Strategi dan Kepemimpinan Sergej Barbarez
Sergej Barbarez, yang mengemban tugas sebagai pelatih sejak 2024, mengedepankan disiplin kolektif dan keseimbangan antara pengalaman serta talenta muda. Latar belakangnya sebagai pemain Bundesliga memberi ia wawasan taktik modern, yang ia terapkan dalam formasi fleksibel 4‑3‑3. Barbarez menekankan transisi cepat dan pressing tinggi, memungkinkan Bosnia mengendalikan tempo pertandingan melawan lawan yang lebih berbintang.
Talenta Muda yang Menjanjikan
Salah satu nama yang paling menonjol adalah Esmir Bajraktarevic, winger kidal berusia 22 tahun yang bermain untuk PSV Eindhoven. Dengan kecepatan, dribel, dan visi permainan yang tajam, Bajraktarevic menjadi ancaman utama di lini serang. Selama musim 2025/2026 ia mencatat lima gol dan dua assist di Eredivisie, serta sering menjadi pilihan utama dalam situasi satu lawan satu.
Selain Bajraktarevic, penyerang berpengalaman Edin Džeko (Schalke 04) tetap menjadi target utama di kotak penalti, sementara bek muda Sead Kolasinac (Atletico Madrid) memperkuat lini belakang dengan pengalaman kompetisi Eropa.
Daftar Skuad Terbaru (per 31 Maret 2026)
- Kiper: Nikola Vasilj (FC St. Pauli), Osman Hadžikic (Slaven Belupo), Martin Ziomišlić (Rijeka)
- Bek: Nihad Mujakić (Gaziantep), Nidal Çelik (Lens), Tarik Muharemović (Sassuolo), Sead Kolasinac (Atletico Madrid), Amad Dedić (Benfica), Nikola Katić (Schalke 04), Stjepan Radeljić (Rijeka)
- Gelandang: Benjamin Tahirović (Brøndby), Armin Giović (Young Boys), Ivan Basic (Astana), Ivan Sunjic (Pafos), Amar Memić (Viktoria Plzeň), Amir Hadziahmetović (Hull City), Dženis Burnić (Karlsruher SC), Kerim Alajbegović (RB Salzburg), Esmir Bajraktarević (PSV Eindhoven)
- Penyerang: Samed Baždar (Jagiellonia Białystok), Ermedin Demirović (VfB Stuttgart), Edin Džeko (Schalke 04), Haris Tabaković (Borussia Mönchengladbach), Jovo Lukić (Universitatea Cluj)

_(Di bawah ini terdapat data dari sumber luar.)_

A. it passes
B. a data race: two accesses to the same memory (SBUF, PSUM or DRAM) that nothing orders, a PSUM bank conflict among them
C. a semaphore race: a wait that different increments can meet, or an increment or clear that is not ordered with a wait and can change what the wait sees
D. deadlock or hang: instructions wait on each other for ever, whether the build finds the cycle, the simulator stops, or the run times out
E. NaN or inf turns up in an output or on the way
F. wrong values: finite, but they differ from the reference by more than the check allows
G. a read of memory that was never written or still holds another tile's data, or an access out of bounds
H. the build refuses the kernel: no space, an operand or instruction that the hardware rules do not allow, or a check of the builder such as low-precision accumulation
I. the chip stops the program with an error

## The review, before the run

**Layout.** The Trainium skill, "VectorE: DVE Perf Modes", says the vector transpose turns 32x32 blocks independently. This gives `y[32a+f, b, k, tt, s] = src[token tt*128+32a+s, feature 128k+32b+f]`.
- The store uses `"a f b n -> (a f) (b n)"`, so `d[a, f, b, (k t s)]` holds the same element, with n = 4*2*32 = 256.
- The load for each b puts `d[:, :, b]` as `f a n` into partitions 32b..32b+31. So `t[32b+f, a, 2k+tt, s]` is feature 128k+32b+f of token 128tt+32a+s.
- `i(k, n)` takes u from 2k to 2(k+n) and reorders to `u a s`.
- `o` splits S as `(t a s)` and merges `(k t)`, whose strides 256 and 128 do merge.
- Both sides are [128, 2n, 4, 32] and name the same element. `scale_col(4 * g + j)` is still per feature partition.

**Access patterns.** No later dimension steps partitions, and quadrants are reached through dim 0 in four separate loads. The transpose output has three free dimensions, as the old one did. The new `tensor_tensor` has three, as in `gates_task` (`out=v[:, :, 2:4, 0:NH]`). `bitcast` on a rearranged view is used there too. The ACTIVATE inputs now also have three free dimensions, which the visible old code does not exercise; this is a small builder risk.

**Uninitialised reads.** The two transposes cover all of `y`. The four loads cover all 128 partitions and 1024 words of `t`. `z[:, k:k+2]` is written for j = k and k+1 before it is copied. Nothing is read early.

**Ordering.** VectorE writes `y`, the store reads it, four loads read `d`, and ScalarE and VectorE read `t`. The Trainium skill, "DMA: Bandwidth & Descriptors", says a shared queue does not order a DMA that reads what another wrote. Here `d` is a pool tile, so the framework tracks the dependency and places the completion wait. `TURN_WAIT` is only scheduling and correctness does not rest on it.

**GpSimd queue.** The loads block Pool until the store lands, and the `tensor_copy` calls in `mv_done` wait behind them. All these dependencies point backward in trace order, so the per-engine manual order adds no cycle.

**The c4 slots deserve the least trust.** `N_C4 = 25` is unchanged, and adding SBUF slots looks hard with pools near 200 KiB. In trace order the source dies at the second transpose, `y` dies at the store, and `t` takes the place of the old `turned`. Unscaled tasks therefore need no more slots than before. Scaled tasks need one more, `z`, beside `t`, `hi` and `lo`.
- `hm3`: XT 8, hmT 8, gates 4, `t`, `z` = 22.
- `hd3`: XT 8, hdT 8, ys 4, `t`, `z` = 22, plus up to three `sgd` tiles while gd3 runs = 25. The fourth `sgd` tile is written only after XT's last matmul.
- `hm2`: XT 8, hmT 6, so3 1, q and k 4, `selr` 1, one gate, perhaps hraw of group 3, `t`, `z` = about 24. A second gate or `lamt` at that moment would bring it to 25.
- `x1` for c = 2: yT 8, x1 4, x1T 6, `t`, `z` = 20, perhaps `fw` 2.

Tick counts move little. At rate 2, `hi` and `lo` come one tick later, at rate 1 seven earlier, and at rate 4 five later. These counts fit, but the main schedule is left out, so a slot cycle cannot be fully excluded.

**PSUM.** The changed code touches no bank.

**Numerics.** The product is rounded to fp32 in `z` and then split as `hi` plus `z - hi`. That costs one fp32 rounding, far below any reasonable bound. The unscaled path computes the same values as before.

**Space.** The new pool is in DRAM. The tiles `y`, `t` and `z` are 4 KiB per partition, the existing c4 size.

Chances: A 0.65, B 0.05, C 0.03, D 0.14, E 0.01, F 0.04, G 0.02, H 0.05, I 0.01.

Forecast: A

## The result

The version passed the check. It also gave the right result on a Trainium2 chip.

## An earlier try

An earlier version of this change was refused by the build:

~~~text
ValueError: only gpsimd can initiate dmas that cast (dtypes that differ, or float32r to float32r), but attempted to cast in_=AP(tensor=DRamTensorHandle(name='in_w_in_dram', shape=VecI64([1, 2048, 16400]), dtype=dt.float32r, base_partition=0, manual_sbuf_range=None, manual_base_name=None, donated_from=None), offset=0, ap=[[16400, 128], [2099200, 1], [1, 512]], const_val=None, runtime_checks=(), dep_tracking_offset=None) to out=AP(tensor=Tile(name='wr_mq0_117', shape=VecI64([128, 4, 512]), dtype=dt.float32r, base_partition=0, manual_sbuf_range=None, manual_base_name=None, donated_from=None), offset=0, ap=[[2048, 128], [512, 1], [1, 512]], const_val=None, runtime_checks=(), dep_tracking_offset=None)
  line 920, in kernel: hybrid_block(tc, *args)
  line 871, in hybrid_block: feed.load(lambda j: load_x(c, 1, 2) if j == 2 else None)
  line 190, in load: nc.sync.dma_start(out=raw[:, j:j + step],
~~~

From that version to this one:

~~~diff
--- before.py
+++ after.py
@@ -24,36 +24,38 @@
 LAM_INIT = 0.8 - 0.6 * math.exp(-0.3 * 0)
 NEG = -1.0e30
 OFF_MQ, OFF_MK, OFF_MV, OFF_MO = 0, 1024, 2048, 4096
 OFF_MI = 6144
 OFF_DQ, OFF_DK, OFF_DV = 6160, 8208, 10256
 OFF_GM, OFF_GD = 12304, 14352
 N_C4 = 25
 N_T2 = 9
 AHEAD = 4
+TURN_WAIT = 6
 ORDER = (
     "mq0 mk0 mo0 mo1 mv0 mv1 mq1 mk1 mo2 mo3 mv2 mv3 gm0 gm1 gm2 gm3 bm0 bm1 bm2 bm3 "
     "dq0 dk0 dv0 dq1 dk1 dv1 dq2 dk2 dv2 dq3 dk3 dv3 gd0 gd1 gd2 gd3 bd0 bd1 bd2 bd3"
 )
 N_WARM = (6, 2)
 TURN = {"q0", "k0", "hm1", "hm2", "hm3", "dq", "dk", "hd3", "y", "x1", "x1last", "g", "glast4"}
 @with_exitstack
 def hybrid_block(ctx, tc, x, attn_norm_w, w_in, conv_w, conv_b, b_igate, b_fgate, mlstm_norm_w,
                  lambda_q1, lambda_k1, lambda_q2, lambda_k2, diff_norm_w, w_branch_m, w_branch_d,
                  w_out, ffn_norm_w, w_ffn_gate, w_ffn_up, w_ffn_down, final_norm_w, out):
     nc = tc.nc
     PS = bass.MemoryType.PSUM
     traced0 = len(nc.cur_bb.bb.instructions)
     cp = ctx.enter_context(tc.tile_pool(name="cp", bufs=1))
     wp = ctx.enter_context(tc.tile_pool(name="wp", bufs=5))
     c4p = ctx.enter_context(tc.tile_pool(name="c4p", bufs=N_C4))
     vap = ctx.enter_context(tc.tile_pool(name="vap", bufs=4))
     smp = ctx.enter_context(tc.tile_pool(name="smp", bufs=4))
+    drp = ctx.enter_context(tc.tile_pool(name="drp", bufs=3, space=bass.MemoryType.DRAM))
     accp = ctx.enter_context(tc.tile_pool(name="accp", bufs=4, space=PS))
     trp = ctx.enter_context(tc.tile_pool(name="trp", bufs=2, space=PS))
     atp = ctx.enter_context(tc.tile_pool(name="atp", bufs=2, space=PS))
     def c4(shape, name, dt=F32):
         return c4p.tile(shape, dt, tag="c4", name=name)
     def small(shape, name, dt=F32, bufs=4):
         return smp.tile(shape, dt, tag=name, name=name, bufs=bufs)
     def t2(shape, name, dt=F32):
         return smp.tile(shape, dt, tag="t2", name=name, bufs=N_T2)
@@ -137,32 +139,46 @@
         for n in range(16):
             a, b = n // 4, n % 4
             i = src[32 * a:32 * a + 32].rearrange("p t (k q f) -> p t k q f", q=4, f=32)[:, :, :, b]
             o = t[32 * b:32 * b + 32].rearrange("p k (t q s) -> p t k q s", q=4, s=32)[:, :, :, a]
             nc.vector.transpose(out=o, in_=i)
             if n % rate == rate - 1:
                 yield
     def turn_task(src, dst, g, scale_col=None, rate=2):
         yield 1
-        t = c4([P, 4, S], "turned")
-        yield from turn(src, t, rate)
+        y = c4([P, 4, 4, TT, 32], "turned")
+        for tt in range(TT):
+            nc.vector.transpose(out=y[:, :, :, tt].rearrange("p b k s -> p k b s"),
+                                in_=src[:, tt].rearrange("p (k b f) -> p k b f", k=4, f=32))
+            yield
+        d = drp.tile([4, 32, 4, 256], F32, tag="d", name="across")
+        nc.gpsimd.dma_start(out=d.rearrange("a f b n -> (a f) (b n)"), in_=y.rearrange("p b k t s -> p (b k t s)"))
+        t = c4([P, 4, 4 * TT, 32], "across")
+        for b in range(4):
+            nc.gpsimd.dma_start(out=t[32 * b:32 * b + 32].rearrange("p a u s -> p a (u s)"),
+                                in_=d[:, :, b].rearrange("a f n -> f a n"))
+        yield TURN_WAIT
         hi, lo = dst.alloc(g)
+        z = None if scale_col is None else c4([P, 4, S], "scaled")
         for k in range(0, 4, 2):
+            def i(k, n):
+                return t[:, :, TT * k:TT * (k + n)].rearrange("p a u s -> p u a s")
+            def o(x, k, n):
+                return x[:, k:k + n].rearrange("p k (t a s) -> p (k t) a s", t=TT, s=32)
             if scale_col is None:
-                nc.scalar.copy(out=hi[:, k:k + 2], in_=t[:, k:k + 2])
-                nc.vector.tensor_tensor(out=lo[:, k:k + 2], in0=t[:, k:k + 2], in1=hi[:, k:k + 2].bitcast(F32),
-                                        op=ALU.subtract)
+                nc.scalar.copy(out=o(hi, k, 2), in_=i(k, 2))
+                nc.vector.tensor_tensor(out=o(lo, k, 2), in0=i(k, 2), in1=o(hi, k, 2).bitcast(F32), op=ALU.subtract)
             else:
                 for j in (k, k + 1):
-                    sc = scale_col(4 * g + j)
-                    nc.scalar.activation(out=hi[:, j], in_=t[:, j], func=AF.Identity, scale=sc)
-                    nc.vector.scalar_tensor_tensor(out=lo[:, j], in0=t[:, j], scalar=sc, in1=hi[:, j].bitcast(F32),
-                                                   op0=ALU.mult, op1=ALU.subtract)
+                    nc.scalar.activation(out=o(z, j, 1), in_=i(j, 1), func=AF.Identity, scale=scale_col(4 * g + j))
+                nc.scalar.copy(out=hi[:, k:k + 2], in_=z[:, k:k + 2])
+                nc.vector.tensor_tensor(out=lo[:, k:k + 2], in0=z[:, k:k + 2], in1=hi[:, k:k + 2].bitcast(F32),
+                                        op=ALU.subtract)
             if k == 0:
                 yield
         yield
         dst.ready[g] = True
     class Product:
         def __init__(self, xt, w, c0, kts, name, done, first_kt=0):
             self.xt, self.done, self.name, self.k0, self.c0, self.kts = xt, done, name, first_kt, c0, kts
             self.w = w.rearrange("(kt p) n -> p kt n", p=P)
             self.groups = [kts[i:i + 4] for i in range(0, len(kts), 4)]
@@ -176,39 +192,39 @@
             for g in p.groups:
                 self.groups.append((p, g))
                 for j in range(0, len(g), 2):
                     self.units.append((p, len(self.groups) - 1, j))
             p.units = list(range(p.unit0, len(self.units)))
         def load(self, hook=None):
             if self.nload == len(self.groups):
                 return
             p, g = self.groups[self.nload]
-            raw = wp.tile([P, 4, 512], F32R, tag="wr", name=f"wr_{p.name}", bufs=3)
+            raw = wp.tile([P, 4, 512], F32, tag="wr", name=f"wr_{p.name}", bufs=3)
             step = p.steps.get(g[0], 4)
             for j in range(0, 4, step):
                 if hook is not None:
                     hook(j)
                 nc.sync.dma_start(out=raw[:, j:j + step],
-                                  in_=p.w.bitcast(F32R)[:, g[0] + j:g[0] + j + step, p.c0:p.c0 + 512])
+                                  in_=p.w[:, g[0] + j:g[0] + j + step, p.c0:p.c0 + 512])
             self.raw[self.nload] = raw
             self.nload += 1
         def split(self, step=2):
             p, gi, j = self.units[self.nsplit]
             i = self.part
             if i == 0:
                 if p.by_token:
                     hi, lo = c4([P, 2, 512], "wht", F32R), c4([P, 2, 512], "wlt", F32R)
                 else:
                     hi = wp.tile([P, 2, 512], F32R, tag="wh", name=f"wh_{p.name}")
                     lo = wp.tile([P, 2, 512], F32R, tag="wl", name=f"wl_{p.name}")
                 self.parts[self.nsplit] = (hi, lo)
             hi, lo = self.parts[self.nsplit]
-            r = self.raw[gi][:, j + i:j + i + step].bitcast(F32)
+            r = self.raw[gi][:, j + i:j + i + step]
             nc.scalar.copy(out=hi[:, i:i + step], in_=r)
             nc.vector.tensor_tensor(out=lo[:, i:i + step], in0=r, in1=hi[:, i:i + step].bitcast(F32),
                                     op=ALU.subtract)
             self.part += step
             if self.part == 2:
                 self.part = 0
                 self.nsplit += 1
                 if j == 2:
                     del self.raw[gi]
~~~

Jadwal Bosnia di Piala Dunia 2026
| Tanggal | Lawannya | Lokasi |
|---|---|---|
| 13 Juni 2026 | Kanada | BMO Field, Toronto |
| 19 Juni 2026 | Swiss | SoFi Stadium, Inglewood |
| 25 Juni 2026 | Qatar | Lumen Field, Seattle |
Prospek dan Tantangan di Turnamen
Meski tidak masuk dalam jajaran tim favorit, Bosnia memiliki beberapa keunggulan strategis. Pengalaman menghadapi tekanan di playoff, kedalaman skuad, dan keberanian taktik Barbarez menjadikan mereka kandidat “kuda hitam”. Namun, konsistensi menjadi faktor penentu. Jika pemain kunci seperti Džeko dan Bajraktarević dapat mempertahankan performa mereka, Bosnia memiliki peluang untuk melaju ke fase gugur.

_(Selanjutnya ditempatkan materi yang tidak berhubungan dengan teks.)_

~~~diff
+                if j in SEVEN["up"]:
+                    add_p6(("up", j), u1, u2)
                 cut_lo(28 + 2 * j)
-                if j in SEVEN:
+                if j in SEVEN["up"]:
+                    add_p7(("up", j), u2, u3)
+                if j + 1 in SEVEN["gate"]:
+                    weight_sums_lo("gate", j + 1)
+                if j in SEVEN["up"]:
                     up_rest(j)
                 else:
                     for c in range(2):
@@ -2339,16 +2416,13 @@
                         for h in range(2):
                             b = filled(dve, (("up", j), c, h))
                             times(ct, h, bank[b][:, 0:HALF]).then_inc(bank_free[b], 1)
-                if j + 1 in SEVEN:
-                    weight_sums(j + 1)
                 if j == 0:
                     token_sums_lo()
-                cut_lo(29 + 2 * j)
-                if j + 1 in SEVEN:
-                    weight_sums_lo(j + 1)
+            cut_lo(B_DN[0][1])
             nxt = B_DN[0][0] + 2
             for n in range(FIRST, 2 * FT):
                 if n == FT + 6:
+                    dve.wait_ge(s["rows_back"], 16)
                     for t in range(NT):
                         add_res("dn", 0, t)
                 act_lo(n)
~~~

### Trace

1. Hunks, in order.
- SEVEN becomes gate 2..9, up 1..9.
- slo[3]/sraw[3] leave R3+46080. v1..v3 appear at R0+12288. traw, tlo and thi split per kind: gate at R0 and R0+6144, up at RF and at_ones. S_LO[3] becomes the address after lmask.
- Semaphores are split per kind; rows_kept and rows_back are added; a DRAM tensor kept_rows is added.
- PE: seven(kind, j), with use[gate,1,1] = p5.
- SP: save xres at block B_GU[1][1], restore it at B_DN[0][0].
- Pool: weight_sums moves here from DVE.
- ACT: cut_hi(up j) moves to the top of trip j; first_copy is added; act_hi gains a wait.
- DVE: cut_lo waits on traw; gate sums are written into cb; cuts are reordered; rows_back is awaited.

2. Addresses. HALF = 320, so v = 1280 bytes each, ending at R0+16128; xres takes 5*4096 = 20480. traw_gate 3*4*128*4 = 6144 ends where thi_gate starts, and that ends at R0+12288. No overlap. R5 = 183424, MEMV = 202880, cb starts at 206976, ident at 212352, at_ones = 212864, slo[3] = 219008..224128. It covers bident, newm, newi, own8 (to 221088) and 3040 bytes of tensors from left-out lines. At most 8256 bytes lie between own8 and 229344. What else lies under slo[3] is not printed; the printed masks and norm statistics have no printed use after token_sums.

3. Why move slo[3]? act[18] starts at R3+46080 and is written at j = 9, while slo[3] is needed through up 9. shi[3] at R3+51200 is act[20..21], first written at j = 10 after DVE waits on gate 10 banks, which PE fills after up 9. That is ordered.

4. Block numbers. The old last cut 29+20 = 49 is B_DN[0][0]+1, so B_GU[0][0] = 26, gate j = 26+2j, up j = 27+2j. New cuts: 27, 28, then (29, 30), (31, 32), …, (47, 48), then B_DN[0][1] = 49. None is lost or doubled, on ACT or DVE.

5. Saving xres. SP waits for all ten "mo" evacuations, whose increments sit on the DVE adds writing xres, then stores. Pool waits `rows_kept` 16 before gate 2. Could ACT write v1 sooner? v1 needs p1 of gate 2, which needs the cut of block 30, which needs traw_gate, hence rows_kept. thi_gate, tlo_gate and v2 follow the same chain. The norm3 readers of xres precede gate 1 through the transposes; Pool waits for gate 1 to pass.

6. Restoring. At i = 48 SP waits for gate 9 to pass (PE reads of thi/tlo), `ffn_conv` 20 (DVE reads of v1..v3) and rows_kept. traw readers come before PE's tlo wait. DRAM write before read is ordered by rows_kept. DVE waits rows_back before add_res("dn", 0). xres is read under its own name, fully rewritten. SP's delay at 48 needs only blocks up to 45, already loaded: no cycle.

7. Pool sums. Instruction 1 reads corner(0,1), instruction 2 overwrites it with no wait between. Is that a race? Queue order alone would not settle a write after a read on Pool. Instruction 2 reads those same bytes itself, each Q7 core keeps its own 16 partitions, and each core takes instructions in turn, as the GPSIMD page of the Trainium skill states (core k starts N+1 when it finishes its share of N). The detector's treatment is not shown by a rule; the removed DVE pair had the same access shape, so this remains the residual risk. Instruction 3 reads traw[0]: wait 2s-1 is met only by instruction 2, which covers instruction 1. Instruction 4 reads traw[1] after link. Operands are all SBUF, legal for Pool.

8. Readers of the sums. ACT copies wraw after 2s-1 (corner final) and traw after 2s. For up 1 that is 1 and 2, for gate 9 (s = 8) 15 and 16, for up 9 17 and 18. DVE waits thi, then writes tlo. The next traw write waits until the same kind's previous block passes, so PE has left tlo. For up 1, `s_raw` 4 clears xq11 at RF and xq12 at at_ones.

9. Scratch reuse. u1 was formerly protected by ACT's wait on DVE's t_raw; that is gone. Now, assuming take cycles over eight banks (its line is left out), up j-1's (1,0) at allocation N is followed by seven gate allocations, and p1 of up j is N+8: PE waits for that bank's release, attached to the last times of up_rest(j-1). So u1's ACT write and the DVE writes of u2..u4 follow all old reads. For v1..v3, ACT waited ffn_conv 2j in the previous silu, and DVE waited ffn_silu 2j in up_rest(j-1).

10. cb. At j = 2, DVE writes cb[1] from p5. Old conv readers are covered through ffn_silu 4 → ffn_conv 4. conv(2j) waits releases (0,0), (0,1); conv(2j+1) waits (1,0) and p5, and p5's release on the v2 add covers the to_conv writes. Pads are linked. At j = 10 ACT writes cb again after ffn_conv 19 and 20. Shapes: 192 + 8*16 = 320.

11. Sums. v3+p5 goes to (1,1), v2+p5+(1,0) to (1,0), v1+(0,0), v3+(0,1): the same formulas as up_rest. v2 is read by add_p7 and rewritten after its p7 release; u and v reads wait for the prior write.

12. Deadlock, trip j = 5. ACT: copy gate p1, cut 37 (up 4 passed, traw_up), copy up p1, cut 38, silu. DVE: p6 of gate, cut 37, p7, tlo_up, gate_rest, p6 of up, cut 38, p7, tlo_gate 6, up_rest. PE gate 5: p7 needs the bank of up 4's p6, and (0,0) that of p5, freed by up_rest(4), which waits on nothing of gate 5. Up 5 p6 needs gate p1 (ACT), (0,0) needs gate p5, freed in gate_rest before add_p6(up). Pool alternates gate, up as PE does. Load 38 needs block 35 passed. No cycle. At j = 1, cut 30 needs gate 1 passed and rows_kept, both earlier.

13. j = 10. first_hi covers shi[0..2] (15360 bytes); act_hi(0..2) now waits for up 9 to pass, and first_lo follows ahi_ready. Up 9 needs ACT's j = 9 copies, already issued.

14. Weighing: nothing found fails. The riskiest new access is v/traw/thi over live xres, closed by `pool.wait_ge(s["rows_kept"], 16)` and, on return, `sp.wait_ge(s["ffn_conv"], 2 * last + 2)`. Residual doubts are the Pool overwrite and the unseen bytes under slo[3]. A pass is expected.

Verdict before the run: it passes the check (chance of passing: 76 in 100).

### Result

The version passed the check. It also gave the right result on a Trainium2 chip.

Di sisi lain, grup mereka di Piala Dunia menampilkan kombinasi tim kuat dan tim yang masih berkembang. Menghadapi Kanada, Swiss, dan Qatar, Bosnia harus mampu mengoptimalkan setiap peluang gol dan menjaga pertahanan dari serangan balik cepat.
Secara keseluruhan, kemenangan atas Italia memberikan dorongan psikologis yang signifikan. Tim kini memasuki turnamen dengan keyakinan tinggi, siap menulis babak baru dalam sejarah sepak bola Bosnia dan Herzegovina.
Jika mereka berhasil melewati fase grup, Bosnia berpotensi menambah catatan prestasi yang masih singkat, sekaligus mengukir inspirasi bagi generasi muda di negara tersebut. Dengan kombinasi pengalaman veteran dan semangat muda, Bosnia Herzegovina siap memberi kejutan lagi di Piala Dunia 2026.